Так в далекой плебейской Чили воображаемый замок Неруды занял в воображении его врагов то же место, какое он занимал в романах любимого писателя Пабло, автора «Ожерелья королевы» и «Виконта де Бражелона». Видно, поэтам не дают покоя сюжеты знаменитых романов.

Но воздушный замок долго не простоял. Стало очевидно, что речь идет об отличных старинных конюшнях. Злые чары, напущенные сенатом, развеялись. Однако вся эта беллетристика снова стала предметом обсуждения, как только речь зашла о том, чтобы купить и превратить в музей одну усадьбу, скромный полуразрушенный домик в Паррале, в котором наш поэт появился на свет.

Э. Д. скорбел, что в истории о волшебном замке не оказалось ничего поэтического. Ведь конюшни – это грубая проза. Но побился об заклад, что, несмотря на все унылые достоверные доказательства, замок Неруды останется в истории как легенда.

Так оно и случилось, только замок стал не легендой, а клеветой. По возвращении из Европы в каждой южноамериканской столице, где садился самолет, я читал в газетах все ту же сплетню, сфабрикованную тем же агентством: красный поэт купил во Франции замок герцога де Рогана.

Я взял на себя труд объяснить сенату, что замок – это конюшня, которую я видел собственными глазами.
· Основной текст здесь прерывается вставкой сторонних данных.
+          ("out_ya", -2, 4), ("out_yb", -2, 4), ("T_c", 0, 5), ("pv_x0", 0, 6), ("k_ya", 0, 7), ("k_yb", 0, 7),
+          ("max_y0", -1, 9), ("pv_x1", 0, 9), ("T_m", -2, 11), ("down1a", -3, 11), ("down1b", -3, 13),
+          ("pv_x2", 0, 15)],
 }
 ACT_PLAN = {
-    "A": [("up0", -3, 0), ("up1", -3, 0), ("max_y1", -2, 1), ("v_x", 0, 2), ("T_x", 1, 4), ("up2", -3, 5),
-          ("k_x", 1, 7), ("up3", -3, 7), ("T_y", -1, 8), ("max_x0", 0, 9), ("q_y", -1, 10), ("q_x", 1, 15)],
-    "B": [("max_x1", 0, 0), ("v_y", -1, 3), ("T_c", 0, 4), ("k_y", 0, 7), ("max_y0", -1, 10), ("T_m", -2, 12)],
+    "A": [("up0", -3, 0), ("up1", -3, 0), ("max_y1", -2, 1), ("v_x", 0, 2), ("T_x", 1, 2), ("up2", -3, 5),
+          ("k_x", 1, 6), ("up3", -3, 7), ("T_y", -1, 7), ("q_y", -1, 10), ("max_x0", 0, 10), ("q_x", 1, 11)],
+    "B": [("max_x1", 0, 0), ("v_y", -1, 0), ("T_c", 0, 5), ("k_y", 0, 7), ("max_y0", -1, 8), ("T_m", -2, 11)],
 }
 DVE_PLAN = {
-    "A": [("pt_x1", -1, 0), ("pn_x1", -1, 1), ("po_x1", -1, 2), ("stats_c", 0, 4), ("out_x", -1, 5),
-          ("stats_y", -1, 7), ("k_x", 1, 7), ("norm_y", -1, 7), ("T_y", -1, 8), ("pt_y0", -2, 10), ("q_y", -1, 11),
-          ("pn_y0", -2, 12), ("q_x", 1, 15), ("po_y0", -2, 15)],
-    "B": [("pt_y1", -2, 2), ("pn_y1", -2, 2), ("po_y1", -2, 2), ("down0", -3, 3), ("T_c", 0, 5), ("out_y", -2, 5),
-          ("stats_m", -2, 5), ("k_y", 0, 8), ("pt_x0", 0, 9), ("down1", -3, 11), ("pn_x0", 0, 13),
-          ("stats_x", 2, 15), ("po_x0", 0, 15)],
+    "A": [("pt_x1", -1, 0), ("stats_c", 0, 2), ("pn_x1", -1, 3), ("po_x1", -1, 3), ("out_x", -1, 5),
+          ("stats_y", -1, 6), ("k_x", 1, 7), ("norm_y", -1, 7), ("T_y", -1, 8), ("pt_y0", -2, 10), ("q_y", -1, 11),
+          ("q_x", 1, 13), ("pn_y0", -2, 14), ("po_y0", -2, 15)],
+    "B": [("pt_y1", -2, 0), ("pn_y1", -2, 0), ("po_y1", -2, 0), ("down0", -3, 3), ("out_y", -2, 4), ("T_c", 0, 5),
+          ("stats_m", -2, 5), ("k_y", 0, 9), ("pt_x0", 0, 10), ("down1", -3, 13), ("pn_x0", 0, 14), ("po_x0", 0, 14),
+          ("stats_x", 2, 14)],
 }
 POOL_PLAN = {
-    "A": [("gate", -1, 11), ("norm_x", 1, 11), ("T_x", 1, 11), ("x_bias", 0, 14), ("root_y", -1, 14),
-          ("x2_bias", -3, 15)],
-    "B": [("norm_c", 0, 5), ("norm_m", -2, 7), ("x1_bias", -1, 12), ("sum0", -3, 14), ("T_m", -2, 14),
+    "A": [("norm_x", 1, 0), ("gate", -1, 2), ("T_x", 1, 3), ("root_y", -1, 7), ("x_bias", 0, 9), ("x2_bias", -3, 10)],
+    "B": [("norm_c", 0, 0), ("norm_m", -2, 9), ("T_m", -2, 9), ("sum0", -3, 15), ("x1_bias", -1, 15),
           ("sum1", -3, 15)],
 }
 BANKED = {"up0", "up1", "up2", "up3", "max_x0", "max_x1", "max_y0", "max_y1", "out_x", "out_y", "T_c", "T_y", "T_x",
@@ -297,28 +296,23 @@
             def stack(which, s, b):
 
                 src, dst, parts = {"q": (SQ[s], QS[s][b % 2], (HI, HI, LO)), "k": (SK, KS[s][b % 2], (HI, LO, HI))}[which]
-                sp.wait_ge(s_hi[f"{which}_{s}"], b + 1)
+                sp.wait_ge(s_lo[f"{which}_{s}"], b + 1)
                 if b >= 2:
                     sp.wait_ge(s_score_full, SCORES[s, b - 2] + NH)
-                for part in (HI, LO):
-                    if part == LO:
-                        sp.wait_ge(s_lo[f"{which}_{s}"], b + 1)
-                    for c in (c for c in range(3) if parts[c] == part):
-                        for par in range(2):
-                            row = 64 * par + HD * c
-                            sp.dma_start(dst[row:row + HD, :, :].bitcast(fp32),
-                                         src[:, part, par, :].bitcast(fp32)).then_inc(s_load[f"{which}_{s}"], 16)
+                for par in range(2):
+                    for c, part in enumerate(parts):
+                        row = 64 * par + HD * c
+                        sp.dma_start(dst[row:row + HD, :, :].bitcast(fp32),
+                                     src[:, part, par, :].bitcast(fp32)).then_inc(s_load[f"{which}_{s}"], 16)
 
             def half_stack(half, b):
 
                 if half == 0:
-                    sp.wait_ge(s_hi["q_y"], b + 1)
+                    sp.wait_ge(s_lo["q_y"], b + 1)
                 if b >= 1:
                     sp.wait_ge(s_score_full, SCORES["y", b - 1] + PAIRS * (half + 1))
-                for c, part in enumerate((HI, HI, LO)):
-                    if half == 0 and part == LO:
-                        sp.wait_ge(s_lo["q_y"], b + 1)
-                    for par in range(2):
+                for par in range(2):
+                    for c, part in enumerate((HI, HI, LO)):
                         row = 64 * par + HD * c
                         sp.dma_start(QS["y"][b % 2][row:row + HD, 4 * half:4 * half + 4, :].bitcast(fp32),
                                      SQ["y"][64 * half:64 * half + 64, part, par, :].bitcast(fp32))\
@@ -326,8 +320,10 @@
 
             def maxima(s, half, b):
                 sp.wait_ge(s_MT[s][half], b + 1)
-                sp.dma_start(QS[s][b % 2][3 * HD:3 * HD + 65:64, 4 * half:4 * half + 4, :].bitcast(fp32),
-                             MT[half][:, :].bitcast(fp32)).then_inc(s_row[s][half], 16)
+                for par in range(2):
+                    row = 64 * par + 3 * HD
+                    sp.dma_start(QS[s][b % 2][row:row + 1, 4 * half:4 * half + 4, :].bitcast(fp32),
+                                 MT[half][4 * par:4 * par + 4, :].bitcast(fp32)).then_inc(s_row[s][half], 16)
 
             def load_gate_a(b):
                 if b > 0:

Архитектор приспособил ее под загородный дом. Так средневековая черепичная мастерская превратилась в нечто вроде ангара без аэроплана. В одном углу Неруда установил самодельные полки для книг, письменный стол, а немного поодаль маленький уютный обеденный стол. Помещение было действительно просторным, хоть разгуливай по нему. Лестница фантастической крутизны вела на второй этаж, где, кроме спальни, находилась комната для гостей. Маленькое владение снаружи огибала река Итон. Из окна я глядел на крепких нормандок, полоскавших белье в реке, точно на картине XVII века. Под вечер мы вышли с Пабло пройтись по соседнему лесу, окутанному туманом и словно призрачному. Пейзаж был чисто литературный. Он наводил на мысль о дуэлях, о рыцарях плаща и шпаги. И правда, он навевал воспоминания о романах Александра Дюма. Но мы не были мушкетерами. Неруда двигался не очень уверенно. И все же он был рад прогулке и жадно вдыхал чистый холодный воздух, в целебность которого верил.

На обратном пути мы повстречали у дверей дома двух очень высоких людей, которые только что вышли из «ситроена». Это были Хулио Кортасар и Угне Карвеллис. Вечер мы провели в спокойной дружеской беседе. Гости приехали не спорить о мировых вопросах, а навестить в воскресный вечер больного друга, болезнь которого была запретной темой. Когда уже глубокой ночью я вышел проводить их, Кортасар тихо меня спросил: «Как его здоровье?»

Вскоре я узнал, что Неруда, никому о том не объявляя, летал в Москву для медицинского обследования. Диагноз был тот же самый. Другого метода лечения, кроме уже предписанного, не существовало. Переводчицей при нем работала Элла Брагинская. Грустные беседы с друзьями. Иных уже не было на свете. Он посвятил им книгу, которую назвал провидчески: «Московская элегия». Это было предчувствие.